Gadis kecil membuka pintu dengan kasar. Rambut pirang lurus dan mata biru menatap Ales sambil tersenyum lebar. "Ayah, salju turun. Salju turun. Cepat keluar, salju turun seperti cerita dalam dongeng sebelum tidur." Ucapnya dengan gembira.

"Selamat natal, Alicia." Ales tersenyum kecil seperti yang dia lakukan sebelumnya.

"Selamat natal, Ayah." Balas Alicia yang sedikit terkejut, dia membalas senyuman dengan tertawa riang. "Ayo ayah, mereka semua sedang menunggumu."

Ales mengangguk. "Kau pergilah terlebih dahulu bersama junior, Ayah akan menyusul."

Alicia mengerti namun sebelum dia pergi dia sempat berkata. "Senyuman ayah tidak seperti monster lagi." sambil tertawa riang dia pergi meninggalkan ayahnya.

Kata-kata itu sangat berarti bagi Ales, dia senang mendengarnya sangat senang. Perasaan yang dia rasakan sama seperti pertama kalinya ucapan 'ayah' keluar dari mulut gadis kecil itu. Dia meneteskan air mata. 'Maafkan aku... Maafkan aku..' Mulutnya dia bungkam menggunakan tangan kanannya. Dia menangis dalam hening di ruangannya.
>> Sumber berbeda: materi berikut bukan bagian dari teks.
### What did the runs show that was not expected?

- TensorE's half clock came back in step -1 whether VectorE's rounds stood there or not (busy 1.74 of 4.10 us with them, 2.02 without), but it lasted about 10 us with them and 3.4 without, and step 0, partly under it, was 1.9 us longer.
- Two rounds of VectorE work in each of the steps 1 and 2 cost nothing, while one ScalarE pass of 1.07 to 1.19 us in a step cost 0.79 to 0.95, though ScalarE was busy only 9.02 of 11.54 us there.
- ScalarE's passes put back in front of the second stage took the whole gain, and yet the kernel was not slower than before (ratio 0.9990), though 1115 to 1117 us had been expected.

Setelah lima menit, dia melepas kacamatanya mengusap kedua mata hingga pipi. semua tampak semakin sulit baginya, tidak tahu harus berbuat apa untuk masa depan kelompoknya. Masalah akan segera terjadi, dia harus memilih diantara dua pilihan sulit.

Hela nafas panjang keluar dari mulutnya untuk yang kedua kali. Dia memilih untuk meluangkan waktu lebih banyak kepada kelompok dan keluarganya, setidaknya untuk saat ini.

Dia memasang kacamatanya lalu menatap buku. Ales kembali menulis kata-kata untuk mengakhiri diari. Selesai menulis dia berdiri dari tempat duduk mengambil jaket yang terbaring di kasur dan menggunakannya. Lalu berjalan pergi keluar dari ruangan untuk menemui orang yang ada diluar sana.

Tulisan terakhir yang ia tulis adalah..

[Dan sekarang bagaimana aku harus mengatasinya.. Pikiranku tidak cukup rasional, semua hancur aku hanya berhasil mengatasi sepuluh persen dari yang dia lakukan.